It's hard to lose a friend. He might be distancing himself from you because he doesn't know how to deal with your advances, or he is unwilling to balance those while maintaining his current relationship. I'm sorry that you are hurting, but you will find someone and the pain will subside.
Bbgv14 · 31-35, F
hope so. I am sad I lost a friend too. thats all. I could have stopped myself being stupid!
DarkestDespair
Perhaps, although you don't have to wonder about what could have happened had you not made those choices. I've developed feelings for friends in the past, and suppressed those feelings because I didn't want to make things "awkward". Many times even today I wonder if things would have been different had I said something to them.

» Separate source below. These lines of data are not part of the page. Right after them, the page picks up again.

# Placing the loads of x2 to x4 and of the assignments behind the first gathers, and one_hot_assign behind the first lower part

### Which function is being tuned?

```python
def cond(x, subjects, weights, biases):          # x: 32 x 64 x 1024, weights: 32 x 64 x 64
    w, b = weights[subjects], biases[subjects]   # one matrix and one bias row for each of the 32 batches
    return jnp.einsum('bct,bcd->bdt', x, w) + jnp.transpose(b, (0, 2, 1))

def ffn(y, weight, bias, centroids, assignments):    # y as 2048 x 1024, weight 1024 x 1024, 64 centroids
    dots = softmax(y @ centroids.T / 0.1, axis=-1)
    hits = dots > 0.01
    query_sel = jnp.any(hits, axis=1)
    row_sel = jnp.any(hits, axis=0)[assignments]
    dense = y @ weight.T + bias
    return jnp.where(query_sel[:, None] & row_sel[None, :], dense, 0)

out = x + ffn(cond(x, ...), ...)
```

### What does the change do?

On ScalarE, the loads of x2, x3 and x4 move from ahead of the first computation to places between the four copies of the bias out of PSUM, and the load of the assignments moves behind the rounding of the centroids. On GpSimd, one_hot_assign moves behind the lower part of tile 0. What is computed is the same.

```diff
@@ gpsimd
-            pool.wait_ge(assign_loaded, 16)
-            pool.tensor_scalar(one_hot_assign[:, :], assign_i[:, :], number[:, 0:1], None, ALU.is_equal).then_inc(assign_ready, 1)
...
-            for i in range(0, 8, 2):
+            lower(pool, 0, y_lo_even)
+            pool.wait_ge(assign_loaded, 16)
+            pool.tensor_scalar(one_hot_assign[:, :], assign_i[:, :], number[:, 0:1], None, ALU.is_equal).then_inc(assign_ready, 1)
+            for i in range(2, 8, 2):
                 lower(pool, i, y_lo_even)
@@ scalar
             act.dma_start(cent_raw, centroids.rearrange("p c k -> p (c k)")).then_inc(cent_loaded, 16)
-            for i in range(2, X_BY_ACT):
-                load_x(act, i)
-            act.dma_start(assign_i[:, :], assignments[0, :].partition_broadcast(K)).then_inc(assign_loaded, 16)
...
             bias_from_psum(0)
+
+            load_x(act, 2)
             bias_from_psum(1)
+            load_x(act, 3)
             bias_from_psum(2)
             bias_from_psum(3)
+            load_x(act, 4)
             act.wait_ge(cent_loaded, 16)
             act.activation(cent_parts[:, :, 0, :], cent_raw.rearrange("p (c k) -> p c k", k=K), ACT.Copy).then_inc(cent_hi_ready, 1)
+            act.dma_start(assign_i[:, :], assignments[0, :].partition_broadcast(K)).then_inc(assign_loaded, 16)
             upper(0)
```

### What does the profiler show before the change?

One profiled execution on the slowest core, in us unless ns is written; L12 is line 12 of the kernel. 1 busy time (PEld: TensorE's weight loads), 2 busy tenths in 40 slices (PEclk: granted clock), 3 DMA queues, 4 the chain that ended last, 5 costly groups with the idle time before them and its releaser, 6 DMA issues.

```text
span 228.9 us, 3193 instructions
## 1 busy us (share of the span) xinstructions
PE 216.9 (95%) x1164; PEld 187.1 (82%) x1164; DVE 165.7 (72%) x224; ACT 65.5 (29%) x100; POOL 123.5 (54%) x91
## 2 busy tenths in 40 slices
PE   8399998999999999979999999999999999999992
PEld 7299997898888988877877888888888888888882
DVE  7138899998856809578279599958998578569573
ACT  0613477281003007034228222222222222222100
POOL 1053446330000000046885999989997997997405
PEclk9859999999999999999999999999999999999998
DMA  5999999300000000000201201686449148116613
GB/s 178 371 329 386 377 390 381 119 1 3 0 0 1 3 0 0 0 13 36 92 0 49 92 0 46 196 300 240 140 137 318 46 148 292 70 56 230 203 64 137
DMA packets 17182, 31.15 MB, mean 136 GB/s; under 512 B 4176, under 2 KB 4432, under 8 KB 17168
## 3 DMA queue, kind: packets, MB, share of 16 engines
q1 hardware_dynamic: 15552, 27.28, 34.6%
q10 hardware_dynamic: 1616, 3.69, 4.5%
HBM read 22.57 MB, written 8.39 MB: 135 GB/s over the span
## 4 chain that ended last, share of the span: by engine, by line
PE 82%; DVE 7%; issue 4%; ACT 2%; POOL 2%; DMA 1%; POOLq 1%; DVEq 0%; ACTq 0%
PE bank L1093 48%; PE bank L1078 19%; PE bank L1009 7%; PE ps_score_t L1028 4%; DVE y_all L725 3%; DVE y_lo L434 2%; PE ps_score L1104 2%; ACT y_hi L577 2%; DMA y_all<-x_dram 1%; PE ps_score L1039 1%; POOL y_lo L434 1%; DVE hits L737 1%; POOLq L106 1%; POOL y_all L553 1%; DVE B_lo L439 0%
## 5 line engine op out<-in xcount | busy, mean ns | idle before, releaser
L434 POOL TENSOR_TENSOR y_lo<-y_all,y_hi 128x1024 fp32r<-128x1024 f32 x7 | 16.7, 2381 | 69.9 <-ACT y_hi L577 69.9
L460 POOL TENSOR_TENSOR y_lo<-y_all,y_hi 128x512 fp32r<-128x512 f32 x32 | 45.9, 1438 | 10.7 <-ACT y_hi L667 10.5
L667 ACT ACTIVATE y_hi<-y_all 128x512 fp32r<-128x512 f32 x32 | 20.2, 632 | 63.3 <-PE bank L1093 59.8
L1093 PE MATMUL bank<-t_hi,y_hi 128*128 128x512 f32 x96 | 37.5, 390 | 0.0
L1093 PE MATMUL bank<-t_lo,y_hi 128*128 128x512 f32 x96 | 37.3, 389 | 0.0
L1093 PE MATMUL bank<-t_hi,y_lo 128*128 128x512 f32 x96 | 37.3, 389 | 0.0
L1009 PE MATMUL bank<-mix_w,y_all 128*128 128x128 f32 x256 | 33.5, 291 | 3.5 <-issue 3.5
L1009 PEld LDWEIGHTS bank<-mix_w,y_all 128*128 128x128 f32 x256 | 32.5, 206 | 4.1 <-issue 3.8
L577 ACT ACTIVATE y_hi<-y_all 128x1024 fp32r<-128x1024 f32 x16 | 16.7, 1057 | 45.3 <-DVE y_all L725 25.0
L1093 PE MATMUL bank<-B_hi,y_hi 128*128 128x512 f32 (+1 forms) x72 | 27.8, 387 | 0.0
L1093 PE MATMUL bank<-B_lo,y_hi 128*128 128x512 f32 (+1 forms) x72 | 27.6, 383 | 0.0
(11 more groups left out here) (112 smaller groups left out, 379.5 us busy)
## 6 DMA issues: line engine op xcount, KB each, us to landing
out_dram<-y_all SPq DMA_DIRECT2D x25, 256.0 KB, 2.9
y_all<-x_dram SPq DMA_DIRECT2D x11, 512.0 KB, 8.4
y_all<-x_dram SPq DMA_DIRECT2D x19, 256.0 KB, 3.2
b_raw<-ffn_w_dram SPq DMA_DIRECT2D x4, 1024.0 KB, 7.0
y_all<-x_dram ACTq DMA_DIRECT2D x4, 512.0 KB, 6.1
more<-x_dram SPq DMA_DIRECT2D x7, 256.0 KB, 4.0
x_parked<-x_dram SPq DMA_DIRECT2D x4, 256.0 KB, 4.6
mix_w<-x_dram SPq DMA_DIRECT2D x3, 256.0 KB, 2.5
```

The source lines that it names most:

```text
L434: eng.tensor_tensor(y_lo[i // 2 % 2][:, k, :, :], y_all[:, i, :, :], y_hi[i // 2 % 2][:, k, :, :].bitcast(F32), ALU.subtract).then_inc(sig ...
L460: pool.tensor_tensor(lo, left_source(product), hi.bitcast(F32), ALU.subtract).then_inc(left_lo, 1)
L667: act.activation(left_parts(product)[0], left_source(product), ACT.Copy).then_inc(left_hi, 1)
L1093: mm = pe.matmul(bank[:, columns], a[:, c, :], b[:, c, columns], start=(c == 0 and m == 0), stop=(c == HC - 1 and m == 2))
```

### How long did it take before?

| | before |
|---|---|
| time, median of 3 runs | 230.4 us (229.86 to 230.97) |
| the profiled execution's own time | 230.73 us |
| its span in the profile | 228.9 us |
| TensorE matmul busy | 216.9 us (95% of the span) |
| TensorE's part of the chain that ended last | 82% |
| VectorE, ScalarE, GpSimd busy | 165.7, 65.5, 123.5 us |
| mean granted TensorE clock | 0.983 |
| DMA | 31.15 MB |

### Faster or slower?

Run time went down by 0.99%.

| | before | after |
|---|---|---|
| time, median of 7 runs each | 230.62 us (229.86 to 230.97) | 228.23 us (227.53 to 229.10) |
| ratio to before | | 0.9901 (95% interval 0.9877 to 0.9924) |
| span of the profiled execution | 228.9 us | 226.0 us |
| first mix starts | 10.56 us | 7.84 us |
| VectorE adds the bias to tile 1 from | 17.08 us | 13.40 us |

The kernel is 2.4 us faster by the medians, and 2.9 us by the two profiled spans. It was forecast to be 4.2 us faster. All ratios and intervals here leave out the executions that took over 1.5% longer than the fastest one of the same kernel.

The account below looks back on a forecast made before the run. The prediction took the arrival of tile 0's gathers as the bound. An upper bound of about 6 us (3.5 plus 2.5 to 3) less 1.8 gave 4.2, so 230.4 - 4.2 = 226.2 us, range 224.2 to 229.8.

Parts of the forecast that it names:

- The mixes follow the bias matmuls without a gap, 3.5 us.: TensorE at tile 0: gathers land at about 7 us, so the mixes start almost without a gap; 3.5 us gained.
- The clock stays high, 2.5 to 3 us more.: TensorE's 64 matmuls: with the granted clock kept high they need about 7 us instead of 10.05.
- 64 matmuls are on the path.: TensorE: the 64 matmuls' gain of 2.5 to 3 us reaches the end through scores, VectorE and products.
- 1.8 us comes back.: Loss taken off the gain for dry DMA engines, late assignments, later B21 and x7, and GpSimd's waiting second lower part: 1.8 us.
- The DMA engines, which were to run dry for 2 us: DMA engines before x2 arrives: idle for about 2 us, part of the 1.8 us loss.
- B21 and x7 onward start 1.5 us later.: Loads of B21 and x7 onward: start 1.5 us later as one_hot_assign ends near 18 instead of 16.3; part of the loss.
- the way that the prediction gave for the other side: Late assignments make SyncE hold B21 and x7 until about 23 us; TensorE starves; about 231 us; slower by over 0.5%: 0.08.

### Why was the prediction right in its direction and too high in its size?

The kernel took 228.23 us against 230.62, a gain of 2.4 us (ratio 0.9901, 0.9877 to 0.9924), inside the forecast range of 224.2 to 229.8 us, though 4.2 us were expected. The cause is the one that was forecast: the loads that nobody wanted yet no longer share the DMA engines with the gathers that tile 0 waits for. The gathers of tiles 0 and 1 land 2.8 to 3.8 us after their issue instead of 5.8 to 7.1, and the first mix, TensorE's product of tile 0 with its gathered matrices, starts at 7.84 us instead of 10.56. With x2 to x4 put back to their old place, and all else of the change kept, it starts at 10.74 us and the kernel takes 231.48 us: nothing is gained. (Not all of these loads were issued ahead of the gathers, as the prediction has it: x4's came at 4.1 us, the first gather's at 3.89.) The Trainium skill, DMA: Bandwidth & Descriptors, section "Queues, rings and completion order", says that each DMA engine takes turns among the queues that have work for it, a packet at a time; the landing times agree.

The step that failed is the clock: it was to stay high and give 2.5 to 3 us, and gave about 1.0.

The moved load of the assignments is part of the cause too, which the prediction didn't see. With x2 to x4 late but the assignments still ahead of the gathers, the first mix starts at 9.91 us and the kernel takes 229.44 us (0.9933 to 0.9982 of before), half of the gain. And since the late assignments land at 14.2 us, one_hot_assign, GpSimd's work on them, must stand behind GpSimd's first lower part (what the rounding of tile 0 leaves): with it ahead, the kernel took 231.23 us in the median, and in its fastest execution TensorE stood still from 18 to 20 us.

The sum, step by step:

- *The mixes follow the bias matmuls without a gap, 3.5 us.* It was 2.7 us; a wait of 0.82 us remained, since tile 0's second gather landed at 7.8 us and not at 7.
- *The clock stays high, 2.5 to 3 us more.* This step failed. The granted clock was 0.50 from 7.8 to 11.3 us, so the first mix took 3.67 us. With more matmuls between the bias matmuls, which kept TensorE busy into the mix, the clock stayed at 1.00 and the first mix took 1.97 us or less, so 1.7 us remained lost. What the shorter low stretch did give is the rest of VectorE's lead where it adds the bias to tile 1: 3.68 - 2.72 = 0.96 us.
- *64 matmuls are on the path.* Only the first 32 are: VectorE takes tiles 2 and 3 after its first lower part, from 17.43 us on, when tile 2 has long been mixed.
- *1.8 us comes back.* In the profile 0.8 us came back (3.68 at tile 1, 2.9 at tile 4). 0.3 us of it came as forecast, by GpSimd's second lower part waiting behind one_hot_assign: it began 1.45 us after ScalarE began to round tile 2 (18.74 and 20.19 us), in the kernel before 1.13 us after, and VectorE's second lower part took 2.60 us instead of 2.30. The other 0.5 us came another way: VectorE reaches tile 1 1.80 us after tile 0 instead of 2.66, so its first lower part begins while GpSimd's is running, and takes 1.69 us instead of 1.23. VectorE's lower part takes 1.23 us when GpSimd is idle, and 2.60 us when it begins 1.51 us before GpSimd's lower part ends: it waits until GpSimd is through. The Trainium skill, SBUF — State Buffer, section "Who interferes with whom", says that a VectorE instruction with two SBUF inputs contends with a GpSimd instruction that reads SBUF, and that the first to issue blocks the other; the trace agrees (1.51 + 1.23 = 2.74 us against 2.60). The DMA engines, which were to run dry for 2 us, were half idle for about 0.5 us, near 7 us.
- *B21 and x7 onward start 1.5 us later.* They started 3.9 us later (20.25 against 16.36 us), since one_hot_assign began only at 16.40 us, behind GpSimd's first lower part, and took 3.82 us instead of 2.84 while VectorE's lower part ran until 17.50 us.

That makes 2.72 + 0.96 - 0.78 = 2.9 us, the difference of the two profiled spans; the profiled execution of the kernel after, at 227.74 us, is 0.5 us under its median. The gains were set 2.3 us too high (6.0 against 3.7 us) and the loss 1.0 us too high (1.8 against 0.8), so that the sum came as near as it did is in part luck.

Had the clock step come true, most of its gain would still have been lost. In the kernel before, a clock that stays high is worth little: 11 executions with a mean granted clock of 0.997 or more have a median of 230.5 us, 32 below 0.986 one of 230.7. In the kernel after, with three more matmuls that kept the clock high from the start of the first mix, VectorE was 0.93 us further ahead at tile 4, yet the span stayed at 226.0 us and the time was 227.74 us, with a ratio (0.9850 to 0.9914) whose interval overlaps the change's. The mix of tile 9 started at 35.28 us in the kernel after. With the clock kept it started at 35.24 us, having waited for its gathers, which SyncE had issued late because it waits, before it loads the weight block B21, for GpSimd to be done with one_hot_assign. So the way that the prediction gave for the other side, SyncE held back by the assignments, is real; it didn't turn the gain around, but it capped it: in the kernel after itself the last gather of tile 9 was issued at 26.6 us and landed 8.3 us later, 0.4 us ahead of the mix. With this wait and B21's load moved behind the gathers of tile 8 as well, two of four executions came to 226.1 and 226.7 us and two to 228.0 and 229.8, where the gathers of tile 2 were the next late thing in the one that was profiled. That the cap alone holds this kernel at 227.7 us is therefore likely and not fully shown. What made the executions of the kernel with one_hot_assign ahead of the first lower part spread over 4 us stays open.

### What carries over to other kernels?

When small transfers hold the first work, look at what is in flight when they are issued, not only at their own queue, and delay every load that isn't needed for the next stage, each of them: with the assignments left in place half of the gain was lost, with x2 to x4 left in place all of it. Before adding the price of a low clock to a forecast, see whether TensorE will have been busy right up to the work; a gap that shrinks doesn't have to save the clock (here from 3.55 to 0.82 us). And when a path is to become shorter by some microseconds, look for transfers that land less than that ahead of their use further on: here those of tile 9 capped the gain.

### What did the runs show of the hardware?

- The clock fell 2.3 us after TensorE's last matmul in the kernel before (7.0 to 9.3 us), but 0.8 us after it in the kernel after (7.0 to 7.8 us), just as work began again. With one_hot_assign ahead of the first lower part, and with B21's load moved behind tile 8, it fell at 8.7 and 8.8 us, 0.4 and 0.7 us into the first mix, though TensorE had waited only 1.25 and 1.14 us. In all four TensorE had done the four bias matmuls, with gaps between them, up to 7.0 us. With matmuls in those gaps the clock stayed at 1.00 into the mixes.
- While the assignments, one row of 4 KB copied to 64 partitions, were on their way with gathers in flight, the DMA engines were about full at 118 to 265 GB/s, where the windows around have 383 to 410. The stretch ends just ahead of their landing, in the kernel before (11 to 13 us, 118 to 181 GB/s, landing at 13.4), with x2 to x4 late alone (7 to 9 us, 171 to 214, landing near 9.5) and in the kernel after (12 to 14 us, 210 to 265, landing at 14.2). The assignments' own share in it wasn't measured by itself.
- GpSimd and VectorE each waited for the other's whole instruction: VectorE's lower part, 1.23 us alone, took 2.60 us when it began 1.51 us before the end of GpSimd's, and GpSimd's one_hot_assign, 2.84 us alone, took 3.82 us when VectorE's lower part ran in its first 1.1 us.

Would I be happy? Would she have been the one? Conversely, I've actually made the choice to tell others how I felt, and while I may have lost that connection to those friends; I wasn't left second guessing my past indiscretions. That bridge might have been burnt, but I could take another path and not have to keep looking back. I know it hurts now and I'm sorry that you are suffering, but I think it is something that you can overcome in your journey forward. Take care, and don't judge yourself too harshly.
Bbgv14 · 31-35, F
thank you, you are right. I shall stop overthinking. Thank you again for your kind words! Its just hard right now. I am unable to handle the ignoring and everything
DarkestDespair
The journey is not an easy one, but I do believe that the destination will be worth it.
Bbgv14 · 31-35, F
god! I hope so!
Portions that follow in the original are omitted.